I believe .llp was probably sold off by auction at the same time.

The reason for this is that .llc, .inc and .llp were contention sets all being held up by one applicant’s dispute with ICANN.

Dot Registry LLC had applied for all three as “community” gTLDs, which meant it had to go through the Community Evaluation Process.

While it failed the CPE on all three counts, the company subsequently filed an Independent Review Process complaint against ICANN, which it won last August.

You may recall that this was the IRP that found disturbing levels of ICANN meddling in the drafting of the CPE panel’s findings.
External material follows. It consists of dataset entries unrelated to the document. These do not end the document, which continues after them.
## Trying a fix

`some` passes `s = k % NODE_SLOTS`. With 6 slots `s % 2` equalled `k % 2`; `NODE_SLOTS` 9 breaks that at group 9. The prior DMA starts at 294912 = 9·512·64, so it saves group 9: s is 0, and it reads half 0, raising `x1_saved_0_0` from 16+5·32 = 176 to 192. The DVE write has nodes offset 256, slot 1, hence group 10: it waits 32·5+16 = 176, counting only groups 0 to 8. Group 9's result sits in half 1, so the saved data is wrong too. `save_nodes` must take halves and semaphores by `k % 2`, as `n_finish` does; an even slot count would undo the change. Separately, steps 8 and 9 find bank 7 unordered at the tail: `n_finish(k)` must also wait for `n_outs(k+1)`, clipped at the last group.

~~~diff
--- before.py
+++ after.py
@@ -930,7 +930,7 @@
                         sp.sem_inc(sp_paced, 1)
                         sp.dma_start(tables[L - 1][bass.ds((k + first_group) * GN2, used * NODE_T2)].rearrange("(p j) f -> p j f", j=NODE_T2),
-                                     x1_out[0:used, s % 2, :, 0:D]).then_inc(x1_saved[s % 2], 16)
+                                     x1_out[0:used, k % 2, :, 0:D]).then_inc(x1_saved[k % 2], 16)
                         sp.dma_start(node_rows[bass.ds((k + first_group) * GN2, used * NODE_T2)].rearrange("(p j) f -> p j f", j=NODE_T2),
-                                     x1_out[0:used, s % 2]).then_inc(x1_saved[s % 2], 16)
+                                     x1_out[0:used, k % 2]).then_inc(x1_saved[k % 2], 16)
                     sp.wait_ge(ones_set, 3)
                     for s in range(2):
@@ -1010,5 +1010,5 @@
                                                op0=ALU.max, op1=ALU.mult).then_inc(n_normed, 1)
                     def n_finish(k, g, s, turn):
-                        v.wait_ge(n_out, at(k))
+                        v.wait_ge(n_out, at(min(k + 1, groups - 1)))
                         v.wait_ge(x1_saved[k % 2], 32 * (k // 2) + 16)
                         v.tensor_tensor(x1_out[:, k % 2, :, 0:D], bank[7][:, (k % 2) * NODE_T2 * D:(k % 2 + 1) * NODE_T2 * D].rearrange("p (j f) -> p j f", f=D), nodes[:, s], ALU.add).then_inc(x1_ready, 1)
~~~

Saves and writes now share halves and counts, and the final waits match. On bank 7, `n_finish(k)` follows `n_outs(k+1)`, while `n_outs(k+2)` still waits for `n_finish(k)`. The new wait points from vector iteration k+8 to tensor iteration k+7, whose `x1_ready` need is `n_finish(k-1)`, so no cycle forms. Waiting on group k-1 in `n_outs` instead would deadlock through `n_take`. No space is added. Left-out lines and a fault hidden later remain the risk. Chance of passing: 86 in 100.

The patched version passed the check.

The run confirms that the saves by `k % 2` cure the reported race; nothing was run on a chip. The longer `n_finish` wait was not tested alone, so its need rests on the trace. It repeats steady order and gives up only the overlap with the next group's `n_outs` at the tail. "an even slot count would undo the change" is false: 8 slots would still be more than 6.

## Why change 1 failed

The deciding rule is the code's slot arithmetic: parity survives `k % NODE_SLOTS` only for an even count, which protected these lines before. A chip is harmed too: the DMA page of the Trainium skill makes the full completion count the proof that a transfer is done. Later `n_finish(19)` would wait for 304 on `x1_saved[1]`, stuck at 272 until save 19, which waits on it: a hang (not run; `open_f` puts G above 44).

Ever since then, ICANN has been conducting an internal review, assisted by outside experts, into how the CPE process worked (or didn’t).

Lawyers for Dot Registry and other affected applications (for .music and .gay) have been haranguing ICANN all year to get a move on and resolve the issue.

And yet, just as the end appeared to be in sight, Dot Registry seems to have decided to give up (or, possibly, cash out) and allow the strings to go to auction.

CEO Shaul Jolles declined to comment on the auctions today.

All I can currently tell you is that at least two of the Dot Registry holdout strings have been sold and that MMX did not win either of them.

The applicants for .inc were: Uniregistry, Dot Registry, Afilias, GMO, GTLD Limited, MMX, Nu Dot Co (now a known Verisign front), Donuts and Google.

The applicants for .llc were: MMX, Dot Registry, Nu Dot Co, Donuts, Afilias, Top Level Design, myLLC and Google.